Brad Plumer’s recent analysis in the Washington Post’s Wonkblog is spot on. Taking a look at Richard Yeselson’s recent article on “fortress unionism” in Democracy, Plumer recognizes that labor organizing alone is not enough to reverse a half-century’s history of declining union membership.
Yeselson’s article is well worth a read. It begins with a legislative story and ends with a conclusion on organizing. Along the way, it provides a glimpse of labor’s immense postwar power, the fights over Taft-Hartley, and the failure of comprehensive campaigns to keep labor from hemorrhaging.

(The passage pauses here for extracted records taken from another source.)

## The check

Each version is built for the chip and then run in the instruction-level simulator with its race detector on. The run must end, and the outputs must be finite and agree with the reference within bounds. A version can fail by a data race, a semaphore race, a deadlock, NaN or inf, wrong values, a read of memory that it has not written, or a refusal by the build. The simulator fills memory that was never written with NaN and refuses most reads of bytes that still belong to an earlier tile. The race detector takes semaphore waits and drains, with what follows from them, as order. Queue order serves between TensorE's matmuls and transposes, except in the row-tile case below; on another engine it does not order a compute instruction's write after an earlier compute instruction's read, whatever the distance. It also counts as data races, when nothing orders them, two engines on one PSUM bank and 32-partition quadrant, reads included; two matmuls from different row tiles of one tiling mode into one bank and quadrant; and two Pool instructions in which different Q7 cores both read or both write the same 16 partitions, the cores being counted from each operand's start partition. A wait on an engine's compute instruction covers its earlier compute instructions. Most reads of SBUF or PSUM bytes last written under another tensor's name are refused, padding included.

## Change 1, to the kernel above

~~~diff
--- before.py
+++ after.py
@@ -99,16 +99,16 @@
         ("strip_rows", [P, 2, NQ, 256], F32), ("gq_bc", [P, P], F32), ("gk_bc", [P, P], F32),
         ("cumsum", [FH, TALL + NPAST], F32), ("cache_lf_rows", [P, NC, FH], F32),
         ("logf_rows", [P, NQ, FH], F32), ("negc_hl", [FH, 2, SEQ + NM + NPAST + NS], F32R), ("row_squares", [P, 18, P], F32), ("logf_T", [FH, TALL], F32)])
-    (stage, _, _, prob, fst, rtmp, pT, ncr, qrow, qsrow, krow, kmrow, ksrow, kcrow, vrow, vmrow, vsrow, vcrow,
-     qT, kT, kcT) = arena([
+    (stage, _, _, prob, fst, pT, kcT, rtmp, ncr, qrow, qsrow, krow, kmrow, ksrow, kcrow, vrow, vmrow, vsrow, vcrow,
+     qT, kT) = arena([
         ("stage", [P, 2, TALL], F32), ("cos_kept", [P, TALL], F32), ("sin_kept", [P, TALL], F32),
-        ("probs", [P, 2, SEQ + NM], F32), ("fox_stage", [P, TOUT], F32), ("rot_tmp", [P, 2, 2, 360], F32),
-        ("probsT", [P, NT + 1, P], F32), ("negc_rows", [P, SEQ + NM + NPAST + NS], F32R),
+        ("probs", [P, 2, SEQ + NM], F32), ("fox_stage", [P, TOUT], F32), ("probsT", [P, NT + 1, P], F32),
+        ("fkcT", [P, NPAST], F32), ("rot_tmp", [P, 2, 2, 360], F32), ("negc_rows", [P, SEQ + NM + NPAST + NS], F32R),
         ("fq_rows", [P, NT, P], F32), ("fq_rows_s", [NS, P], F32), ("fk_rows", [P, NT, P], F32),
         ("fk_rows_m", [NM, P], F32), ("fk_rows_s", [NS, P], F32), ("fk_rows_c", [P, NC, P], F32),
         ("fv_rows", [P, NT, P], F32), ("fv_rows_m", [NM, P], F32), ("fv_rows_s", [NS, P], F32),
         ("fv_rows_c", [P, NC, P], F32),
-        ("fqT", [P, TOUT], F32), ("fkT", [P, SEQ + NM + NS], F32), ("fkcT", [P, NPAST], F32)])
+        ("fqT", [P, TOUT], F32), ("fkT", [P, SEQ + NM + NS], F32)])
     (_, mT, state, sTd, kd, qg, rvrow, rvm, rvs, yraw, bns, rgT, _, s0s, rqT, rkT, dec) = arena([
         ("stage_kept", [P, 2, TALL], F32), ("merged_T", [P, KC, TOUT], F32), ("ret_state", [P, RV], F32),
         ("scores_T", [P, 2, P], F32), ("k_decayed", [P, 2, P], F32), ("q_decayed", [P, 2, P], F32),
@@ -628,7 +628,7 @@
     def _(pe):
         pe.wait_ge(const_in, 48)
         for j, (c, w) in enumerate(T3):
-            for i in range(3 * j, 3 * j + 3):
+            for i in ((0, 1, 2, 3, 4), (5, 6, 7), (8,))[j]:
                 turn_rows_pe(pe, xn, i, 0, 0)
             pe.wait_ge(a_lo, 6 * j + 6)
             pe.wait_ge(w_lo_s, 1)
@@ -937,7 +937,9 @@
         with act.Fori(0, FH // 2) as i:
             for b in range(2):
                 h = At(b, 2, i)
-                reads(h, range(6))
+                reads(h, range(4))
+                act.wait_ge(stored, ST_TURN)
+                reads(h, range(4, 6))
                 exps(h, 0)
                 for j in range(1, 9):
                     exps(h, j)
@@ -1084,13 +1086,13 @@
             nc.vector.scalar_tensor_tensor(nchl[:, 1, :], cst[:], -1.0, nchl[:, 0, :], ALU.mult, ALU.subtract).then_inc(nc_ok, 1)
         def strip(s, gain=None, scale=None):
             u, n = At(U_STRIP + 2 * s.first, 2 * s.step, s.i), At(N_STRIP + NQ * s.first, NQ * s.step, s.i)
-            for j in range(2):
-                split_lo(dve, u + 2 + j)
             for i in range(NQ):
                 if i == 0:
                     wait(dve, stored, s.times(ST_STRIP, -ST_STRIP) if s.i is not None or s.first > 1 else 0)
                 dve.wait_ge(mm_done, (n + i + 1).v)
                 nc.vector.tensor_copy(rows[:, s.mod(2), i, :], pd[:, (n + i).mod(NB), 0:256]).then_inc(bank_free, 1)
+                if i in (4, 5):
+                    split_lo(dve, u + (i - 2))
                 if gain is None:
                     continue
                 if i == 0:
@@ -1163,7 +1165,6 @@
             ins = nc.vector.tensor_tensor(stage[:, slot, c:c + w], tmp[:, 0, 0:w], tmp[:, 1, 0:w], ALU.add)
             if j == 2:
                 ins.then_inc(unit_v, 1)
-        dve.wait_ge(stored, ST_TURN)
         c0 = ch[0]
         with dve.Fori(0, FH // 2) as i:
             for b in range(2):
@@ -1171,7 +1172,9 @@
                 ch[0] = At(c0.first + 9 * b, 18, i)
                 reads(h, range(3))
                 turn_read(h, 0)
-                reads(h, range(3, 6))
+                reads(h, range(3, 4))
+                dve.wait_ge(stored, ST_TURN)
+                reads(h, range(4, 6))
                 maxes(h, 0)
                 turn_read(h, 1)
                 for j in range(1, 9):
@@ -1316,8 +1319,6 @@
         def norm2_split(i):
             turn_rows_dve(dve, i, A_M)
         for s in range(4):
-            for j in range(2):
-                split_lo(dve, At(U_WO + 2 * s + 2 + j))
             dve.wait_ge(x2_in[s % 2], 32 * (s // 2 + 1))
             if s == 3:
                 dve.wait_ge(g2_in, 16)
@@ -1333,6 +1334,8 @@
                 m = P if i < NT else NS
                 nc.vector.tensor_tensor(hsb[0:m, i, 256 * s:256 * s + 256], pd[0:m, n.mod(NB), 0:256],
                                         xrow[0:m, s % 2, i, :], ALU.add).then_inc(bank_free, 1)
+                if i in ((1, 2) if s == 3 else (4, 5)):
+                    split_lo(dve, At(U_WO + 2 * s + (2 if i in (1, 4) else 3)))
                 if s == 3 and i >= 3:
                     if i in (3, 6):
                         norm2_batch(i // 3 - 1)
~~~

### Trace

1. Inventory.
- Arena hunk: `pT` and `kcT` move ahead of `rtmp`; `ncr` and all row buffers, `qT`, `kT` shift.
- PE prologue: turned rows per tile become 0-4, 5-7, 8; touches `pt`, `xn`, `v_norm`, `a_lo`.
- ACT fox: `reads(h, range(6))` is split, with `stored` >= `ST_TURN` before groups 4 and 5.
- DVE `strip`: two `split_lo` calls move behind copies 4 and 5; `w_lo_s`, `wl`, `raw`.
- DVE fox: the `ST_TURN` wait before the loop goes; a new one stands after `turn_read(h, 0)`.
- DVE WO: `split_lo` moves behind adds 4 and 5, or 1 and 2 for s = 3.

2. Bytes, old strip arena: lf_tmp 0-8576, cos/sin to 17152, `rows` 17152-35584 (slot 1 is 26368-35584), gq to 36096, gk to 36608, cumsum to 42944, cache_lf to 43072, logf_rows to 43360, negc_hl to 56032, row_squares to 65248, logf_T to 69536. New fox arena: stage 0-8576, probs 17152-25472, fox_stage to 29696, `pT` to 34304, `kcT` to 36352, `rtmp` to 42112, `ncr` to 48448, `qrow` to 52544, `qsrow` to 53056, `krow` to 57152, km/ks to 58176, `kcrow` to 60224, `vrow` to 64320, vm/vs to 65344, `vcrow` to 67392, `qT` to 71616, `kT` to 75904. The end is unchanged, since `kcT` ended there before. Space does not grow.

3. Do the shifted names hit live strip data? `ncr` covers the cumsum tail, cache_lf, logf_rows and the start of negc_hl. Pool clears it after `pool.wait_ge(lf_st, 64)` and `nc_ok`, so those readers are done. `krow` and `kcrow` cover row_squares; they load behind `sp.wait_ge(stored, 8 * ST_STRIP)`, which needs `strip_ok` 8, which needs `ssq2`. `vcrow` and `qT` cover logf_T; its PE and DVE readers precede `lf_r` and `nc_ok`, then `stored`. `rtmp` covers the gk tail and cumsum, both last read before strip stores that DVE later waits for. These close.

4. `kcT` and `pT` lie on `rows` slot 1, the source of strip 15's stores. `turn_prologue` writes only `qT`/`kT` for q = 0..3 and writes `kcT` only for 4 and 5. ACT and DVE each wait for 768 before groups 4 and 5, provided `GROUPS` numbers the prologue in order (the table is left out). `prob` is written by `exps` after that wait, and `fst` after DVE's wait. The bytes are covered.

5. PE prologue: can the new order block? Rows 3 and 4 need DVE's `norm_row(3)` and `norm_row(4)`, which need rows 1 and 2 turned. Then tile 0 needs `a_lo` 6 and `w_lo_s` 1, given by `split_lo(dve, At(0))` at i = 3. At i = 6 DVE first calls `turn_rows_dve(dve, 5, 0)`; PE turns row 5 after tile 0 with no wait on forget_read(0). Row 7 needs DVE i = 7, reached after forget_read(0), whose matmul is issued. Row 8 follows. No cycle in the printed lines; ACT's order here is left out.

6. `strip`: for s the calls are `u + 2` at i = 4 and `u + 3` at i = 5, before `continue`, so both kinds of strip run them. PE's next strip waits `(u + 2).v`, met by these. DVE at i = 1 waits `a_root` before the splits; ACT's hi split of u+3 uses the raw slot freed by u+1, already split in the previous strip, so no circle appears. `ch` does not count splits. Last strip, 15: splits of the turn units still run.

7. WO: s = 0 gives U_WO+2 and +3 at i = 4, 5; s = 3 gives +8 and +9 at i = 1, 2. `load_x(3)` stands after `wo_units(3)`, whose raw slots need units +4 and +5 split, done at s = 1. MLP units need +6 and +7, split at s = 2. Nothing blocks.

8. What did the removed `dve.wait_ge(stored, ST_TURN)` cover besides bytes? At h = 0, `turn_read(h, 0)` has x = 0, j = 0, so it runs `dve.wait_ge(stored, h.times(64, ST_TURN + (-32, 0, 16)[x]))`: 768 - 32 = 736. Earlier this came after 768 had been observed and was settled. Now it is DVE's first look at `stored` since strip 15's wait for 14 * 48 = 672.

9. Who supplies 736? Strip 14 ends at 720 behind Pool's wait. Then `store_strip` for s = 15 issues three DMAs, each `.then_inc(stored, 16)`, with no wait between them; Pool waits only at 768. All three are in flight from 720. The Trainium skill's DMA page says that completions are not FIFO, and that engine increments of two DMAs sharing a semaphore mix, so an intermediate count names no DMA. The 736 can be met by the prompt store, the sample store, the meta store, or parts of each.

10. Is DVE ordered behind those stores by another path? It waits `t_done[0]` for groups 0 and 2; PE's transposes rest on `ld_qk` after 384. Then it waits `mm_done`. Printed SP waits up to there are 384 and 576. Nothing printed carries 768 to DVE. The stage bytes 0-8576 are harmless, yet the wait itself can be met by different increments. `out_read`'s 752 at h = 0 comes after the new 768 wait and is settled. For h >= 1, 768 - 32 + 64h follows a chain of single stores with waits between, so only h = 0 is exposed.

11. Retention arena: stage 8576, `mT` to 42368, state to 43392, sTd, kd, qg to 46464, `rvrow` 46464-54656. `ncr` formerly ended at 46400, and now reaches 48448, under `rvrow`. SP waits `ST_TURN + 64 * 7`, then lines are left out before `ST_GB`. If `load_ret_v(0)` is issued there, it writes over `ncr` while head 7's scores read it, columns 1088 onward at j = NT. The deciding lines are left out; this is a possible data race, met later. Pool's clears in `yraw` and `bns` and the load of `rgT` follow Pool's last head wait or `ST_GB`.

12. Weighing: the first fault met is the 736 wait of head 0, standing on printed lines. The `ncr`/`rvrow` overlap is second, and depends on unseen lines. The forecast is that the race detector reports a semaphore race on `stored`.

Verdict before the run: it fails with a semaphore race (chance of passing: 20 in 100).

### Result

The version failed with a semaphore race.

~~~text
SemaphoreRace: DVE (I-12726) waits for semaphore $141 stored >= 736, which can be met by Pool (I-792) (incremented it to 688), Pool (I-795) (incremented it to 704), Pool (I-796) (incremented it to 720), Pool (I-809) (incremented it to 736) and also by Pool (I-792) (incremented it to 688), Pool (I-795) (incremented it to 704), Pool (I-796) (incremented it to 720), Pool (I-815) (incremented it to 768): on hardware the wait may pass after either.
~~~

Where Yeselson could have gone further is in suggesting a remedy. Though he recognizes the ways in which Taft-Hartley “halted the forward march of labor in America,” his prescriptions focus solely on organizing strategies. However, if law and government policies had the effect of “cordon[ing] off an aggressive, confident labor movement and enable[ing] its subsequent decimation,” surely law and government policies can help in unbinding labor.

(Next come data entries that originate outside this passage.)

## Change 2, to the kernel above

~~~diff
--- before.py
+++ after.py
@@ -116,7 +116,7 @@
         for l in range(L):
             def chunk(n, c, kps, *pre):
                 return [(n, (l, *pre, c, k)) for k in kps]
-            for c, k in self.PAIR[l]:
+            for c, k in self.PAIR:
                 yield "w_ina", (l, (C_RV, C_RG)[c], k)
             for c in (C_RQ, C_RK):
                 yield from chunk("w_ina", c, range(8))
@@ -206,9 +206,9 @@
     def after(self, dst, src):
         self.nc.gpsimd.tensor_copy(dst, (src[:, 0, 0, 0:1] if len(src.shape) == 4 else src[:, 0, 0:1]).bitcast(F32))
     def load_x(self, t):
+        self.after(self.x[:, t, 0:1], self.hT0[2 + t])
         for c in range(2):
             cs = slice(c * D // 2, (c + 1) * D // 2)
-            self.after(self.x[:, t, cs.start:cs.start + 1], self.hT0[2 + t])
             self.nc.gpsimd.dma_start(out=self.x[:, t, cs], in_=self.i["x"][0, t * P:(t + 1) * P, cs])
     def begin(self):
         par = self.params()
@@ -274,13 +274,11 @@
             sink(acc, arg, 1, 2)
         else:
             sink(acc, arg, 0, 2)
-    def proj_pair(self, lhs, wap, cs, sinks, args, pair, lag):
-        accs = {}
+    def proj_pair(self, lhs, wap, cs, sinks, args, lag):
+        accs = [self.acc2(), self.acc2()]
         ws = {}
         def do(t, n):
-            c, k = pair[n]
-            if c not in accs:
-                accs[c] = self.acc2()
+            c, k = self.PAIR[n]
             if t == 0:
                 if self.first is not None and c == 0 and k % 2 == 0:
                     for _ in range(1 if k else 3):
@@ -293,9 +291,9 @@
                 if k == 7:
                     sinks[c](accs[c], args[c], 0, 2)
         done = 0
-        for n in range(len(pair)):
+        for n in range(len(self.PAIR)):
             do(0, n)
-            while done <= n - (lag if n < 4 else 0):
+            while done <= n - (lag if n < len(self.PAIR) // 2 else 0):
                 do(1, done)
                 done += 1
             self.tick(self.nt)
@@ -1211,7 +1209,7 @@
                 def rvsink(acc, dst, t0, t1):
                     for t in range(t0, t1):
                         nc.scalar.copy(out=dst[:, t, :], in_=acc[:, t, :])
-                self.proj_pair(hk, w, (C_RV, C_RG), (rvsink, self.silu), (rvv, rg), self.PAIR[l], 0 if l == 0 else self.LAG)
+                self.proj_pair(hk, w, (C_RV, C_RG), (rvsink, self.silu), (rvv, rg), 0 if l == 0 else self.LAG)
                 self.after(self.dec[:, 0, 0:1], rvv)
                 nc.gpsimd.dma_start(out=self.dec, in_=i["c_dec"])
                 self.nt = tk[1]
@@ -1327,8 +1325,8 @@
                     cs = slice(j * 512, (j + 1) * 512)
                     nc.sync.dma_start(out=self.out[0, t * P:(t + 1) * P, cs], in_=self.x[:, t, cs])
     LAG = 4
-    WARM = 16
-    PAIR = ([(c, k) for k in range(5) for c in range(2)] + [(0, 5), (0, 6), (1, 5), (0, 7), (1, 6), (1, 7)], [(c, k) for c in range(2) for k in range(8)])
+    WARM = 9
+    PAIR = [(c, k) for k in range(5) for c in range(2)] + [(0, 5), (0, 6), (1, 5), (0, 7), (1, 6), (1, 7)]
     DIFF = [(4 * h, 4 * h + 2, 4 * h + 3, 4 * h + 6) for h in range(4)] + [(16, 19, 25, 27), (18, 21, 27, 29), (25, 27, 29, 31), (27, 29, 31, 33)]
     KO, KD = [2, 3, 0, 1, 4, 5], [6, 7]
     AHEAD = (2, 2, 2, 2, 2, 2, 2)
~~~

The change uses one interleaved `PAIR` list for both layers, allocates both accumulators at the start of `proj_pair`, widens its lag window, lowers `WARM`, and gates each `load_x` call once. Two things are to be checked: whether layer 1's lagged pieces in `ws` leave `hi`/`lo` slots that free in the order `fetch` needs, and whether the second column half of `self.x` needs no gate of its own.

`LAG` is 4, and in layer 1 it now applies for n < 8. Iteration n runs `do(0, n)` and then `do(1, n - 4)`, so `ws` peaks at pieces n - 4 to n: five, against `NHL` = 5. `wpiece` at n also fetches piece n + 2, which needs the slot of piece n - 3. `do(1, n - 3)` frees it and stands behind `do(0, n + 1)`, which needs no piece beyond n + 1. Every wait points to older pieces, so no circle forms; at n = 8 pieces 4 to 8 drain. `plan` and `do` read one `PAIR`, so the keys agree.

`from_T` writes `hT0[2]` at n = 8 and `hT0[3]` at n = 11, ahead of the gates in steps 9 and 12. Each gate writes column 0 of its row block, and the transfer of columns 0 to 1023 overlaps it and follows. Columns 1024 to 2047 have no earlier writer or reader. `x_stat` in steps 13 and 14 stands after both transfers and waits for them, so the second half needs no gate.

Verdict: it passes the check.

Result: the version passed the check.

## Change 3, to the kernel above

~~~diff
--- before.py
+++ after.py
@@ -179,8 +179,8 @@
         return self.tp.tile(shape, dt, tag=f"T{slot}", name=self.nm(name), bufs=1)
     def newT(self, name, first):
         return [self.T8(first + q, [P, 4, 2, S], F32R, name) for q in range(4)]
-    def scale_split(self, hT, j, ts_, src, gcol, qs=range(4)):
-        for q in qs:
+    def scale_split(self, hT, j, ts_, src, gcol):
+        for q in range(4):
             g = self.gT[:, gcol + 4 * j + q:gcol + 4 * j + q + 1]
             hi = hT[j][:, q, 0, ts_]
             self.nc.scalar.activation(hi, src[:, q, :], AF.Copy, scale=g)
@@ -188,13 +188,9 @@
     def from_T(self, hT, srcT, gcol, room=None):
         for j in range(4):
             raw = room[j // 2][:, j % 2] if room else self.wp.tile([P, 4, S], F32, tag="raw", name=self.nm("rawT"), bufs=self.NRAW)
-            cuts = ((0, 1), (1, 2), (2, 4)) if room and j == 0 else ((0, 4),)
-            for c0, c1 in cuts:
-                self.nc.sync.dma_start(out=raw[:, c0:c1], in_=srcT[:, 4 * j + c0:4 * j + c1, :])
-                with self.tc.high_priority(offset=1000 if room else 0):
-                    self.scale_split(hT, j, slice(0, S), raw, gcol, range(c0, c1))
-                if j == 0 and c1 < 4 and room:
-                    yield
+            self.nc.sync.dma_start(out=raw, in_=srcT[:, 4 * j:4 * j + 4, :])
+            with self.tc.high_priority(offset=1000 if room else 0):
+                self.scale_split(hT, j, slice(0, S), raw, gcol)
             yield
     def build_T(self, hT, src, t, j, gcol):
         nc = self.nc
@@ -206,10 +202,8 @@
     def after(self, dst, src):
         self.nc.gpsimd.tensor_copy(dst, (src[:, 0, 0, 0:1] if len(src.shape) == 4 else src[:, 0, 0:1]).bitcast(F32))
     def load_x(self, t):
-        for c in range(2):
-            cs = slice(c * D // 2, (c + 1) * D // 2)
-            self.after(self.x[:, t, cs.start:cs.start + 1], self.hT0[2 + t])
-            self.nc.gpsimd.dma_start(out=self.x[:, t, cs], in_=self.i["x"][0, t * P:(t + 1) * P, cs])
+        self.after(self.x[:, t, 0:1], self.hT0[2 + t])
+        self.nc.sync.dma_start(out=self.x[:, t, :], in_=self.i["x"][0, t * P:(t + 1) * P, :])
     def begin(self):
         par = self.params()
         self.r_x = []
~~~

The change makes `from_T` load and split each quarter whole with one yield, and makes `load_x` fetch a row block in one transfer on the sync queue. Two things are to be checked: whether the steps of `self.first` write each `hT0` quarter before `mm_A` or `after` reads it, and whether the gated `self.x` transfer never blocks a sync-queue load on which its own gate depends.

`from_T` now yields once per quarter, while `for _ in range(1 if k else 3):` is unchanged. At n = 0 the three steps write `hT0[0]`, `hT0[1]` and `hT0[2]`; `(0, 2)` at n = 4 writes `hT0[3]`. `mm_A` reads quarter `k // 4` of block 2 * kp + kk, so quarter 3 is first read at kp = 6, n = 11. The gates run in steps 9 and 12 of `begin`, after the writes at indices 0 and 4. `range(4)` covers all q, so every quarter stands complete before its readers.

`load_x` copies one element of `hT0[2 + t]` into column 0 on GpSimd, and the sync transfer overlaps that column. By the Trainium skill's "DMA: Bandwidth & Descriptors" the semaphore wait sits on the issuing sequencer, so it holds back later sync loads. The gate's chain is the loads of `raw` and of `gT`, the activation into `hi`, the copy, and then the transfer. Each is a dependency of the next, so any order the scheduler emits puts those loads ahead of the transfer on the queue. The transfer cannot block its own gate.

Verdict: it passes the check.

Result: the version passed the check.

Citing Kris Warner’s research on Canadian labor law, Plumer makes the case that “government policies can at least slow that inevitable erosion of union density — even if they can’t stop it entirely.”
Yeselson’s prescription of hunkering down and defending what labor already has will be difficult to accomplish without a coordinated legislative reform strategy. Large swaths of public employees, which are currently one of labor’s strongholds, can lose their collective bargaining rights with a rushed vote and a stroke of a pen. Michigan, which was a literal and symbolic powerhouse for labor, recently became a “right to work” state. Though the law may not manifest actual declines for some time, it will surely make defending the fortress far more difficult.
Whether the hope is to hold steady or to grow, labor law reform must be part of labor’s strategy. Without it, labor will find itself in a continuous position of reacting to harmful changes in the law. We have to rid ourselves of the idea that labor law reform necessarily means EFCA or card check. The key is to push legal reforms that fit well with organizing efforts, and help amplify labor’s message. Yeselson highlights the ways that the Wagner Act and Taft-Hartley Act helped define unions:
The NLRA had been passed with the explicit goal of increasing unionization and with the understanding that unions were the democratic institutions of working-class self-organization. Taft-Hartley conceived of unions much differently, as merely a large special interest, dangerous to prosperity and stability if left unchecked.
Currently, the only labor law reforms that similarly offer a definition of unions are the anti-labor public sector initiatives being pursued in Republican-led states. Pushing strong pro-worker legislative reforms will help labor win back the meaning of “unions.” Richard Kahlenberg and I have proposed amending the Civil Rights Act to protect labor organizing, for the reasons contained here. Hopefully, Yeselson’s fascinating article not only leads to a robust conversation of organizing going forward, but also legislative strategies.